Worse is the risk the interview would then be recycled as clips on all the other BBC outlets.

by simonsez on April 21, 2009 at 10:30 am. Reply #

I like the new policy, but I’d like it even more if I hadn’t just printed 15,000+ letters mentioning our 4p pledge.

by mark on April 21, 2009 at 10:51 am. Reply #

There seems to be more clarity this time. But is this policy for keeps or will it change again a few months’ time?

The trouble with last summer’s tax policy (R.I.P.) – quite apart from the fact that the conference debate took place the same day that Lehman Brothers crashed in flames – is that it confused four distinct issues:

1. The need to lower (or eliminate) income tax for the least well off and shift the burden to the richest. (A redistributive policy on which the party is broadly agreed).

2. The need to cut out waste. (Again, a policy on which the party is broadly agreed. There are plenty of deserving targets for cuts – big chunks of the New Labour project such as ID cards and big databases. A pity these weren’t identified and tallied before the cuts were promised).

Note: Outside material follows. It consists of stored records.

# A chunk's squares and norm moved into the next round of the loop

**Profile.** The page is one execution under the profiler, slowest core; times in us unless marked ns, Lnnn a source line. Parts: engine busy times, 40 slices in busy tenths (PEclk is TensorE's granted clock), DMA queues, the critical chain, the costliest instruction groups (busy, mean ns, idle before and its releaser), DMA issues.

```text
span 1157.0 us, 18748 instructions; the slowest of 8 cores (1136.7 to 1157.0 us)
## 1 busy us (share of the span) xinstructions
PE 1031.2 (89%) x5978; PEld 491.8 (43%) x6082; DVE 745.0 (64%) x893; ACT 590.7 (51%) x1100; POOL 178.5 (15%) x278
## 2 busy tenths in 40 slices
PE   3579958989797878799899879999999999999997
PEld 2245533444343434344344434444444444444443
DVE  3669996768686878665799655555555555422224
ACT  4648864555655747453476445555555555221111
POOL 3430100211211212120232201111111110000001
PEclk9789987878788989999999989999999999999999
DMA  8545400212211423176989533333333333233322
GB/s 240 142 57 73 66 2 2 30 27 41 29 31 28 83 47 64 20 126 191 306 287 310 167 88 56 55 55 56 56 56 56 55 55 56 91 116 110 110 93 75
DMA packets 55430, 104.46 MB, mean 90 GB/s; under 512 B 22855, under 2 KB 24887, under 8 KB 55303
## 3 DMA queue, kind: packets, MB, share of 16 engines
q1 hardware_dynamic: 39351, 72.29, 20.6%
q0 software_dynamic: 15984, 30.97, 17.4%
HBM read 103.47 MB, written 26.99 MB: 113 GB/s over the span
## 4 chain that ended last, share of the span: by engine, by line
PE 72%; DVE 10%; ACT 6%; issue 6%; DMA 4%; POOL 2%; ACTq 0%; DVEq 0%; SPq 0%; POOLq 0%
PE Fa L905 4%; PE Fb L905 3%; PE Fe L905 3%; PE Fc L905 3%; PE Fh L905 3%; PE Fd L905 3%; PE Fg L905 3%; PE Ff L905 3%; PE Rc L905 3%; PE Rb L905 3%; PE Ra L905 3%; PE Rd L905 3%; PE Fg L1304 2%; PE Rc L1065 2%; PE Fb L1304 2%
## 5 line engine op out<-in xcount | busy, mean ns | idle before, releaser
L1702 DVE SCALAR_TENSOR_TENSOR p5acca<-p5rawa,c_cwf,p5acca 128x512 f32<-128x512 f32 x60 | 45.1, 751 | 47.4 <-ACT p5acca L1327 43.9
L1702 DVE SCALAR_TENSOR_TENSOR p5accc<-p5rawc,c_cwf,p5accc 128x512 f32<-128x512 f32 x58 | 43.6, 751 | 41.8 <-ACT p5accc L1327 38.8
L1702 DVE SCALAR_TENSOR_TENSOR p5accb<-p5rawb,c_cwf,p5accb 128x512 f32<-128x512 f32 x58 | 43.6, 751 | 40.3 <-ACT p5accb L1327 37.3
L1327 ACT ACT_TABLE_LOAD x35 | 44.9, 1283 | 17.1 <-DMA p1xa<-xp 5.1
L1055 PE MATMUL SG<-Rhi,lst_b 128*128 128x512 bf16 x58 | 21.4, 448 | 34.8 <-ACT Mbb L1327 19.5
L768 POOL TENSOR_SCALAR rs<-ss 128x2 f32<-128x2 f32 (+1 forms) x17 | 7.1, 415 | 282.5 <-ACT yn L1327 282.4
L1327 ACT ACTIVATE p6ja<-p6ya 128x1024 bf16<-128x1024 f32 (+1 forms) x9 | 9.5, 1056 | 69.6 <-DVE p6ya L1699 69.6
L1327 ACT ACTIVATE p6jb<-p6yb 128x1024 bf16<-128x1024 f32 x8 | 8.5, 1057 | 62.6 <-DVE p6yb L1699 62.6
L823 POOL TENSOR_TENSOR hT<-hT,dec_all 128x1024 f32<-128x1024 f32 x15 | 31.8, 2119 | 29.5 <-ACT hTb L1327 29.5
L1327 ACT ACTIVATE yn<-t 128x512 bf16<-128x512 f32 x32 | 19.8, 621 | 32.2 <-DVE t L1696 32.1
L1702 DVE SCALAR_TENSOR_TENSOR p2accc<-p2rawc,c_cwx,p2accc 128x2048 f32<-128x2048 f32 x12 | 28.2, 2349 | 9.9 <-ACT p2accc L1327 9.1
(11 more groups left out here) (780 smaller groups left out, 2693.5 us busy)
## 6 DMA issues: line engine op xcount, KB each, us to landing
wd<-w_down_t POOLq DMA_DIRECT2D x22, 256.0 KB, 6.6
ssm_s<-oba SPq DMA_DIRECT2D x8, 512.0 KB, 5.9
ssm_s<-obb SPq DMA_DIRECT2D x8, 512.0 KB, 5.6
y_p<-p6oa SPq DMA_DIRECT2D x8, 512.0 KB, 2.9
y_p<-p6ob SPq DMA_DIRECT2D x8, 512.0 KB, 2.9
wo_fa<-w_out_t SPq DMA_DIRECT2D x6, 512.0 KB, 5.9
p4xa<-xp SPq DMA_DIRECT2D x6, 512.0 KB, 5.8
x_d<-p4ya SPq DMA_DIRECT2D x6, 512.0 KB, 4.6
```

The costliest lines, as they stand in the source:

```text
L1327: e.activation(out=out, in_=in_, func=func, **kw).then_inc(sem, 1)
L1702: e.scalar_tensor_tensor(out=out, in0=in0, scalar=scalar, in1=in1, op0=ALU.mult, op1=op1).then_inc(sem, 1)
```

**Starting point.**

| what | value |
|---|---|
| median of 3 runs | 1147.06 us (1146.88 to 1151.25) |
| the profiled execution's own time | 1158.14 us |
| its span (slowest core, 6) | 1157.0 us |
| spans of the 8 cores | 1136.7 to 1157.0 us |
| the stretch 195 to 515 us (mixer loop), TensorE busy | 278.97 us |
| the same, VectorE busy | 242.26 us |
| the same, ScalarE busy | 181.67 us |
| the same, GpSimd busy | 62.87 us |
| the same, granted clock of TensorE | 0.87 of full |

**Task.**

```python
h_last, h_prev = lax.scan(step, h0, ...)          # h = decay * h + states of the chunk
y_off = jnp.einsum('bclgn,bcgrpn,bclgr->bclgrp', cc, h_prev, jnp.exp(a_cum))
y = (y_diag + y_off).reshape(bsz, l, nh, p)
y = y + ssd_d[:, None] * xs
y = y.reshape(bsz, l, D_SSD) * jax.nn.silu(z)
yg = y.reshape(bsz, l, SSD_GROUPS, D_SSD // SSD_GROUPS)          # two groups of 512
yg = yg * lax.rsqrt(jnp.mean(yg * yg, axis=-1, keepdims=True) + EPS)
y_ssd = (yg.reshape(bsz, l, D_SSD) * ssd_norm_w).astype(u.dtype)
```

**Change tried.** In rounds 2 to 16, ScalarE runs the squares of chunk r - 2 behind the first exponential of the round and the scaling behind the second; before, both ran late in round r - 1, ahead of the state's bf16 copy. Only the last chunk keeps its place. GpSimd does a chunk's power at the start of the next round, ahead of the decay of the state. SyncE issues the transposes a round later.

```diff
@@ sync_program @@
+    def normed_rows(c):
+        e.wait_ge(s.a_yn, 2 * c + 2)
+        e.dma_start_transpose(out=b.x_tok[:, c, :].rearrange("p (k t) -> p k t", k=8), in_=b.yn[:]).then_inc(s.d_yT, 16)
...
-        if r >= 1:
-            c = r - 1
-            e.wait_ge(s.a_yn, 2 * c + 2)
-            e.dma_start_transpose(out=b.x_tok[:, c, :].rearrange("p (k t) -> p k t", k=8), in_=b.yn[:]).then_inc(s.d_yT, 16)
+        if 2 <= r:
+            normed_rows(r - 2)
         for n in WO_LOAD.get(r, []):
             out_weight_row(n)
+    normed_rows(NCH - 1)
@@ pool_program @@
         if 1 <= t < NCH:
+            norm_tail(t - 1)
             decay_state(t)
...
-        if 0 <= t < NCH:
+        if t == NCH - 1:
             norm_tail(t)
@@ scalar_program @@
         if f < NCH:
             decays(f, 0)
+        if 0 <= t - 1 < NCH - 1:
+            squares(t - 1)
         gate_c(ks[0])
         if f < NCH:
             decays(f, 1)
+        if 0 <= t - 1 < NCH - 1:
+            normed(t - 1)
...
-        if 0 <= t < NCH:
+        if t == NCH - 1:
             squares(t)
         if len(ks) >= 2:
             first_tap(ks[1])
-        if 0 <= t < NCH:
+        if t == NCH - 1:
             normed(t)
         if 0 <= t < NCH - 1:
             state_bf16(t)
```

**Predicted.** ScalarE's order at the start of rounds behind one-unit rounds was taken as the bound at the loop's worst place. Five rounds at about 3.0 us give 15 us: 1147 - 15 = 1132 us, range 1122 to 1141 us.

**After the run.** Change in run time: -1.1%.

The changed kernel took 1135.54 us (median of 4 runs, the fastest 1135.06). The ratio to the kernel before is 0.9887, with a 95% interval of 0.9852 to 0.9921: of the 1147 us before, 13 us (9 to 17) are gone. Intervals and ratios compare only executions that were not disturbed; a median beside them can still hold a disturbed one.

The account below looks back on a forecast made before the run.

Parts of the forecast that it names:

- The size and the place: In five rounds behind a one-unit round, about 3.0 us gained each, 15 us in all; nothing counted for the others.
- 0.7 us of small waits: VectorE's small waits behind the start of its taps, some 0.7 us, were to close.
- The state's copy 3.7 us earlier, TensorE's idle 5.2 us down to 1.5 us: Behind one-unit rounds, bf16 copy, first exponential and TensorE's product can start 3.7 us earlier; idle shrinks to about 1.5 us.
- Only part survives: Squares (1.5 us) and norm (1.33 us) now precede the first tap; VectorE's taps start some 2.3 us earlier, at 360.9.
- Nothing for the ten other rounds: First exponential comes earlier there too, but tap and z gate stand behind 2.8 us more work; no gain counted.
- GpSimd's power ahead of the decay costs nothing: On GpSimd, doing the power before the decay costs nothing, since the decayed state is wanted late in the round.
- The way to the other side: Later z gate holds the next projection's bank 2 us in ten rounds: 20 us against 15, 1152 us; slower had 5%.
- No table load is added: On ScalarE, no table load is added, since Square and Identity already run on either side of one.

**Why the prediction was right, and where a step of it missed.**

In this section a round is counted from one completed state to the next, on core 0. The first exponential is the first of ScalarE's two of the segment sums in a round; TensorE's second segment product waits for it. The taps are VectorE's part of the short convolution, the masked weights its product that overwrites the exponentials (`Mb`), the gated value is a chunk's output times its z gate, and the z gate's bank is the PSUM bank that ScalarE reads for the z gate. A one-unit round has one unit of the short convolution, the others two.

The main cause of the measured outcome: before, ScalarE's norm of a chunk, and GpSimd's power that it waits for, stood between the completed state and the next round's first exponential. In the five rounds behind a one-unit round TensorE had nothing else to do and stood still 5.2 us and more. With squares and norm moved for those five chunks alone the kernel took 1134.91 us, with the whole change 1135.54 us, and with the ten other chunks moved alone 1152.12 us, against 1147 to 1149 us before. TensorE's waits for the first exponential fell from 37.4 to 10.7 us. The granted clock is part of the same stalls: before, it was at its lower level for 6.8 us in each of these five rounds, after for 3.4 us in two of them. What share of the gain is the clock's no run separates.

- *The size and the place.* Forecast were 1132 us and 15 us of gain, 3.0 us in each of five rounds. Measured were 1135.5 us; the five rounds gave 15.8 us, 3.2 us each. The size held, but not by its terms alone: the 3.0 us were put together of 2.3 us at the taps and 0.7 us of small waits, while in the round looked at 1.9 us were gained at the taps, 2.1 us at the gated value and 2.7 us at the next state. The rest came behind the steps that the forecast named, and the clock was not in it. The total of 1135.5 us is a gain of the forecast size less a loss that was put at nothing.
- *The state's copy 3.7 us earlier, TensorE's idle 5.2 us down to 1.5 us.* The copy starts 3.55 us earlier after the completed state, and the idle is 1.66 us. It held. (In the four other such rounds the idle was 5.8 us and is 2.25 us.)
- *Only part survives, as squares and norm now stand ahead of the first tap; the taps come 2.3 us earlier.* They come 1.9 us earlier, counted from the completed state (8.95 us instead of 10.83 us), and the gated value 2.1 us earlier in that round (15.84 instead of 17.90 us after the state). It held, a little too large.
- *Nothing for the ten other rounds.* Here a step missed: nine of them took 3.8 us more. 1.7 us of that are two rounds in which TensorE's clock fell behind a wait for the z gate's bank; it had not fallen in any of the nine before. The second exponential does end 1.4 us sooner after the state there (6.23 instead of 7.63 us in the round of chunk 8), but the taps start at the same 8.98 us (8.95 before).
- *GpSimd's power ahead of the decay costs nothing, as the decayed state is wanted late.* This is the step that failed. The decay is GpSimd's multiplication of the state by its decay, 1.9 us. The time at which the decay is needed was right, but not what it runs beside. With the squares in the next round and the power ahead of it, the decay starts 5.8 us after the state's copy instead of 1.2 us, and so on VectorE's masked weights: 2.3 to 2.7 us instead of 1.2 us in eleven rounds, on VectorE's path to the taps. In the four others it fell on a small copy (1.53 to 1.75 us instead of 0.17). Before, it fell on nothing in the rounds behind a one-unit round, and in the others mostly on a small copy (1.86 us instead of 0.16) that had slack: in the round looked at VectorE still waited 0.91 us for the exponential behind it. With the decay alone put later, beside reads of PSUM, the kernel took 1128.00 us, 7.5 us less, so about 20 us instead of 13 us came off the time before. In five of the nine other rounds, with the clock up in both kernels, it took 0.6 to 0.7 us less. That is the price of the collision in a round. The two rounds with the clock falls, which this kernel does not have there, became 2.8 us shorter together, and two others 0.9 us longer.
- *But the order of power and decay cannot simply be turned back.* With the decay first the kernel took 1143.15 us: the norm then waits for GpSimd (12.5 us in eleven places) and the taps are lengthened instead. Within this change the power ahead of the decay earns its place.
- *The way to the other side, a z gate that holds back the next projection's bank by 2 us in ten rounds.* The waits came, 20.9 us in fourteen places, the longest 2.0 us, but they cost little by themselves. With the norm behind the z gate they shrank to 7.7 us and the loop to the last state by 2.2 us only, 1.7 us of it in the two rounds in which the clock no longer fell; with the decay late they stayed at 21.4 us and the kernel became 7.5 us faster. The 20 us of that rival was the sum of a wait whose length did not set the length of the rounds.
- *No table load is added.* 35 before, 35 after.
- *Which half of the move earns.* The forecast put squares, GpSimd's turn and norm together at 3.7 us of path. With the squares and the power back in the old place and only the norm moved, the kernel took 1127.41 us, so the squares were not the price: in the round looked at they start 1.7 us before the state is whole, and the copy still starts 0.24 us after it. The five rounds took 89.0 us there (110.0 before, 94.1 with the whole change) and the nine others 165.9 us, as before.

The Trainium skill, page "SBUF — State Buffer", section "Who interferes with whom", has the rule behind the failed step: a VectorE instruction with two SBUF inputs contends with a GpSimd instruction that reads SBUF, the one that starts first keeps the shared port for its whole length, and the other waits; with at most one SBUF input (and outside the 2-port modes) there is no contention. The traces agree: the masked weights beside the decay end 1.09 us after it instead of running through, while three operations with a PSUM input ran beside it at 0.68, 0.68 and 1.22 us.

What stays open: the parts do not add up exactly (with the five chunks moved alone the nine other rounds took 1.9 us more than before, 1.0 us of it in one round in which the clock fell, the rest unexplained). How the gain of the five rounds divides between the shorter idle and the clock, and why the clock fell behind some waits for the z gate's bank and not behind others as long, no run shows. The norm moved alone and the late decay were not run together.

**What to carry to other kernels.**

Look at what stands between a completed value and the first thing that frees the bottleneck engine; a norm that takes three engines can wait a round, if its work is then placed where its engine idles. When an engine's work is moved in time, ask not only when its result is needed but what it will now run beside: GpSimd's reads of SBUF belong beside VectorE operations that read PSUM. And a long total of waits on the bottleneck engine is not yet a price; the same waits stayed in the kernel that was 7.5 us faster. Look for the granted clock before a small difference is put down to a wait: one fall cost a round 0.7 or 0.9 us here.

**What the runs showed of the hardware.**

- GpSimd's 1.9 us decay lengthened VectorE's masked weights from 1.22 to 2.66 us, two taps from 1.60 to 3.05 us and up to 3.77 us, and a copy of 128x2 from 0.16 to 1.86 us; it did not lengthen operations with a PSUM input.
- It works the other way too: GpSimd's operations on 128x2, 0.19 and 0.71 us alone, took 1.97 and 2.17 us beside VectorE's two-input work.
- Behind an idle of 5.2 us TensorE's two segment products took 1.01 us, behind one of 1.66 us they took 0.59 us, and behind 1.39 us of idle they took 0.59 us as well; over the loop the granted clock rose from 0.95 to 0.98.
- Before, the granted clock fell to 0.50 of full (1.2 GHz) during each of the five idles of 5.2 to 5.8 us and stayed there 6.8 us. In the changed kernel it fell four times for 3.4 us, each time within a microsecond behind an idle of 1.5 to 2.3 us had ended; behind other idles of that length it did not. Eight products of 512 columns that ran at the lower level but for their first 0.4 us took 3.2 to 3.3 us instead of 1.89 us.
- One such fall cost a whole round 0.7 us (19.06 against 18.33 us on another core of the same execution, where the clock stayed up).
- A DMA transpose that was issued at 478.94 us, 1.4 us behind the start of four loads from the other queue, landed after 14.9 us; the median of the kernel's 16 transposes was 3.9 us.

3. The use of fiscal measures as one means of tackling the financial crisis. (Here, the party broadly supports a Keynesian response to the recession).

4. The deeper, long-term question about the desirable size of government and public expenditure. (An ideological question over which there is disagreement in the party. Regardless of one’s views, this fundamental question deserves some thought and is not something you resolve in a press release).

Tax policy is a complex issue. Last year’s debacle demonstrated that we need coherent policy rather than superficial positioning.

We can’t keep changing the line every few months to grab a headline, otherwise the party’s loss will be much greater than 15,000+ redundant leaflets.

by Simon Titley on April 21, 2009 at 12:12 pm. Reply #

“We can’t keep changing the line every few months to grab a headline …”

Indeed. It’s not as though these are minor policy adjustments, either. They are fundamental changes.

The other difficulty is that yet more changes are likely to be forced on the party in the near future.

The government is going to seek £15bn savings in public expenditure by cutting waste, which makes it that much harder for Lib Dems to propose £20bn of savings without spelling out in precise detail where they are going to come from.

And if the chancellor cuts higher-rate tax relief on pension contributions tomorrow, then within 2 days of being announced, this new tax package will no longer be fiscally neutral.